Top of LISTED ENTRIES
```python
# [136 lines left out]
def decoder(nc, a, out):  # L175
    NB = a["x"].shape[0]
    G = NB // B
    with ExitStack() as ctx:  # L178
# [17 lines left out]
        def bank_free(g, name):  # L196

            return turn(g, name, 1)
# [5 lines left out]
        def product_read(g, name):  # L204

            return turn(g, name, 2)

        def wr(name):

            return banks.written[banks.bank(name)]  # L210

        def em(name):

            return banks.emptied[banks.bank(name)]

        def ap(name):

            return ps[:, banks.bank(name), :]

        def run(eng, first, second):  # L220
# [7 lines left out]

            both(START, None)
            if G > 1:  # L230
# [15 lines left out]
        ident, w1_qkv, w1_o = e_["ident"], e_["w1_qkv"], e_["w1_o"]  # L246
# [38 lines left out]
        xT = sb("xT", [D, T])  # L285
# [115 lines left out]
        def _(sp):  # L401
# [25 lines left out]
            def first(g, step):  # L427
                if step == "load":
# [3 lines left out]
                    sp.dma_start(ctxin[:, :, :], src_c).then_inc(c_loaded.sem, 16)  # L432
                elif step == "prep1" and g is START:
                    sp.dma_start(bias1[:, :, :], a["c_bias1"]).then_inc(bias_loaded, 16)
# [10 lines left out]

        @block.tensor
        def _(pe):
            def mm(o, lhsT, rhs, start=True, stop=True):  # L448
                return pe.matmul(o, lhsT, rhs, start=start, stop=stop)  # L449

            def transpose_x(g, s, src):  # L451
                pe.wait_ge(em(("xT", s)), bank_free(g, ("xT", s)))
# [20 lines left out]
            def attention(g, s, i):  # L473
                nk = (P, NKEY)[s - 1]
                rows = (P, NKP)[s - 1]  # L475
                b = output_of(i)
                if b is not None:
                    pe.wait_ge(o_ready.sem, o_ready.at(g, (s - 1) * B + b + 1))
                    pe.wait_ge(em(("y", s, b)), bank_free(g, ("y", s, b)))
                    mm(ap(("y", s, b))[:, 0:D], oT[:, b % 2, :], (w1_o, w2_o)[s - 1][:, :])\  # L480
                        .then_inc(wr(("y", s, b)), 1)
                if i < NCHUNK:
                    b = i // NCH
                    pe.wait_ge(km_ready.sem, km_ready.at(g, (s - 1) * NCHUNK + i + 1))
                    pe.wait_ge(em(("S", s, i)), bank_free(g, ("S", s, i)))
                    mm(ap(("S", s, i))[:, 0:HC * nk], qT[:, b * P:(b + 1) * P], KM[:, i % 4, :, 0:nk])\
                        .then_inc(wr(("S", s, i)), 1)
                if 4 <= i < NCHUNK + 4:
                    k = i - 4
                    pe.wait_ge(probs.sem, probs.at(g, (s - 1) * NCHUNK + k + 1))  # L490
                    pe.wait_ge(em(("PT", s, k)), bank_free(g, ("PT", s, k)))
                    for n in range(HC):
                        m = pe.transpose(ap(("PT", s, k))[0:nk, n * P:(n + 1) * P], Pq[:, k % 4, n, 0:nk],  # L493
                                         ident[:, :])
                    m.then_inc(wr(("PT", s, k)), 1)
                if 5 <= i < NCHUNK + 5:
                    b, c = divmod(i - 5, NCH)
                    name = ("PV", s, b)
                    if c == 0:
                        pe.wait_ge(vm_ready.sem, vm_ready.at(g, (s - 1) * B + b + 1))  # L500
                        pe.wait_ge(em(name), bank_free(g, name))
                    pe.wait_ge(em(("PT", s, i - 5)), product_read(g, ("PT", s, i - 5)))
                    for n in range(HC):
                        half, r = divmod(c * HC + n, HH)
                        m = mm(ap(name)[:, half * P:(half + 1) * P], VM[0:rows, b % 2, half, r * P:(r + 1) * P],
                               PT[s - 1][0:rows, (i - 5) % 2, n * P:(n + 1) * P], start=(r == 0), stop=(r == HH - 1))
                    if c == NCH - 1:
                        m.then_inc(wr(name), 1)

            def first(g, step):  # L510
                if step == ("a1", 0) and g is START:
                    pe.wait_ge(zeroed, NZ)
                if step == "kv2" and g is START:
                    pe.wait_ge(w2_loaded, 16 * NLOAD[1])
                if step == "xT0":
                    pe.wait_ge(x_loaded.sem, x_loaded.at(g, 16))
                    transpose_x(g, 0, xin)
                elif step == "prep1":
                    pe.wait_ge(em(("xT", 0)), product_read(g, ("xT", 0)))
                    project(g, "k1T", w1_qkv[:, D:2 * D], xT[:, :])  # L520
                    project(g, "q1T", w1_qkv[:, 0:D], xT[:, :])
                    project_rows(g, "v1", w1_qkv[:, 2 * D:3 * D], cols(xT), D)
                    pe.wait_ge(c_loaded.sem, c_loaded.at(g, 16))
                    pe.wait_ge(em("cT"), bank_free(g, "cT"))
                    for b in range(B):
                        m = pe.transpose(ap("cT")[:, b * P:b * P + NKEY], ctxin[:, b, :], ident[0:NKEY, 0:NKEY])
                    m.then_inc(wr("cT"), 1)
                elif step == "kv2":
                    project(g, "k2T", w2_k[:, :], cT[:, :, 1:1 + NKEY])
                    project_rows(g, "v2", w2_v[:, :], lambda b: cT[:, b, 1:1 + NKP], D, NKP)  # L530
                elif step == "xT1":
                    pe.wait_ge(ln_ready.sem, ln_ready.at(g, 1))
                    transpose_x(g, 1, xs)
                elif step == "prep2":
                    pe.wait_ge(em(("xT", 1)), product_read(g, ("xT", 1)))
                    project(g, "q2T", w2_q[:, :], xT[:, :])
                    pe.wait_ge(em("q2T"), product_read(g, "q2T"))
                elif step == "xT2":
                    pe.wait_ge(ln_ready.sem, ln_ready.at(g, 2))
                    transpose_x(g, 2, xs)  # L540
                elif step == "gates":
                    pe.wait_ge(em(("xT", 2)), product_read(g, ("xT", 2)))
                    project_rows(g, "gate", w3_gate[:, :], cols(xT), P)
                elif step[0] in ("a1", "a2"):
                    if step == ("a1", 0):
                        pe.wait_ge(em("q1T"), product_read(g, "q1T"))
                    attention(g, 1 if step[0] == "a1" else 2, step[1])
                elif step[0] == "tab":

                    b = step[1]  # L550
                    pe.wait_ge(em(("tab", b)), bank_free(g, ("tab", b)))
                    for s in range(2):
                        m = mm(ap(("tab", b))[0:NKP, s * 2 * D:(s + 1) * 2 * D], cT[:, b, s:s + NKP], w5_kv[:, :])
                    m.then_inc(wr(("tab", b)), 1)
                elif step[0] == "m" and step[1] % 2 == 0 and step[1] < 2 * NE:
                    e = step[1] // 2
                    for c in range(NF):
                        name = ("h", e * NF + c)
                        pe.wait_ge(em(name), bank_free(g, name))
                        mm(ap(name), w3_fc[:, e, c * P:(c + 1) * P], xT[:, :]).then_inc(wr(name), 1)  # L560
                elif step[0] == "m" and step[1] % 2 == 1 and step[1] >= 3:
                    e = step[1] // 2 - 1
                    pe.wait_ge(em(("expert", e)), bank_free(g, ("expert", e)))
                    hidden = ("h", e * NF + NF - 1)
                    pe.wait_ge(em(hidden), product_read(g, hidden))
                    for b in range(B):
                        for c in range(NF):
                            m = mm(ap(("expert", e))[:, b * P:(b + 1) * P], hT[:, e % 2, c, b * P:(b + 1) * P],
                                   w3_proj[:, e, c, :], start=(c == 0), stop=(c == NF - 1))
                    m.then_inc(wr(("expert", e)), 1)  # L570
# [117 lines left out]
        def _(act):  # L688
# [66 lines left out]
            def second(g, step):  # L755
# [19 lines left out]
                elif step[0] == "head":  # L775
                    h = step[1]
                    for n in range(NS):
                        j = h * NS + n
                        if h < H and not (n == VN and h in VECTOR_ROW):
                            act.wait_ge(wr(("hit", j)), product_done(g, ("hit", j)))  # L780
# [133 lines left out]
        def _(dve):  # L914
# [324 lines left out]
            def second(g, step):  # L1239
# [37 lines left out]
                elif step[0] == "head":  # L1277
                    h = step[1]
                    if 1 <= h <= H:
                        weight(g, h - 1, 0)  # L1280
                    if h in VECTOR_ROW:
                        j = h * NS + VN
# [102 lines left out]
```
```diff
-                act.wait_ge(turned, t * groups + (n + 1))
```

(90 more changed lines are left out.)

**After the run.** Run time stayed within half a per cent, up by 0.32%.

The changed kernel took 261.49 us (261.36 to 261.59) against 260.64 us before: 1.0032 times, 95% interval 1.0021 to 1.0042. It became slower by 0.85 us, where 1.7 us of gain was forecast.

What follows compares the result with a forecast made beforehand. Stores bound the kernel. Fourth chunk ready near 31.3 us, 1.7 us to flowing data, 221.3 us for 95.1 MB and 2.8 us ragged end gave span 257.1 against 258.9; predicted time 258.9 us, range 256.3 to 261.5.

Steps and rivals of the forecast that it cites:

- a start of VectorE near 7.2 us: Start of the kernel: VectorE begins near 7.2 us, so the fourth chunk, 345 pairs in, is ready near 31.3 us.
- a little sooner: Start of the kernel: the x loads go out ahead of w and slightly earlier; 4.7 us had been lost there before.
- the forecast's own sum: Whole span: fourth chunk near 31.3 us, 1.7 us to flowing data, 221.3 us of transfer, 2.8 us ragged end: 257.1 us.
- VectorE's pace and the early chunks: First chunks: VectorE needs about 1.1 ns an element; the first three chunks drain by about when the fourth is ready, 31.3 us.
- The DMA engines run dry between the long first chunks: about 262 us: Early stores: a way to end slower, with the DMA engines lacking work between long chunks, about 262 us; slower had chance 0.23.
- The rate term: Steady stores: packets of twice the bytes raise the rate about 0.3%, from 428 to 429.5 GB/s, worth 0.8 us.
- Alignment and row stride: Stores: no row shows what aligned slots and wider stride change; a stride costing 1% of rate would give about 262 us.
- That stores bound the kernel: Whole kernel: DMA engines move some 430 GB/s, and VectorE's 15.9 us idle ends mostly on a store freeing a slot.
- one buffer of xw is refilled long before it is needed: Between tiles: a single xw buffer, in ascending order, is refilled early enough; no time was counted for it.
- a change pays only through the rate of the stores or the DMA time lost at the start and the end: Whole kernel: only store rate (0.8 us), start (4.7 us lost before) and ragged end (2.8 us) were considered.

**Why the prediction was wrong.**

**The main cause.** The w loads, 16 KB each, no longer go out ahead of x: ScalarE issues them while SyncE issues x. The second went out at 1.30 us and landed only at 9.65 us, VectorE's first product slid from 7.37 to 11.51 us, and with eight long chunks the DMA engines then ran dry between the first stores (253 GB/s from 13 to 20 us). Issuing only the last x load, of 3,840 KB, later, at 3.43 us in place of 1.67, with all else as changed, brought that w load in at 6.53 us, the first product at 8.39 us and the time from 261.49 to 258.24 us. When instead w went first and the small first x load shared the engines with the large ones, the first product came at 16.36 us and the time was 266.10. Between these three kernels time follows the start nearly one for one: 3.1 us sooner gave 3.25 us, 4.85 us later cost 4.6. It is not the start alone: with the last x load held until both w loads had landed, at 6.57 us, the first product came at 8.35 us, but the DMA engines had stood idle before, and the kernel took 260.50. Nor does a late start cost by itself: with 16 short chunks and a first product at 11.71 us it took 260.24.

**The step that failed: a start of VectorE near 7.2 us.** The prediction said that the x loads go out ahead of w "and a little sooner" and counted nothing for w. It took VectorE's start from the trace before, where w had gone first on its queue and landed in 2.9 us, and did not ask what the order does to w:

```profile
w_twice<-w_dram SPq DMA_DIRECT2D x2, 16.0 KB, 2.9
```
Bottom of LISTED ENTRIES
INSTRUCTIONS TO FOLLOW ▸ Count the lines in the entries above that hold the string "flowing", and give that count without any other text.

ANSWER BOX ▸ 2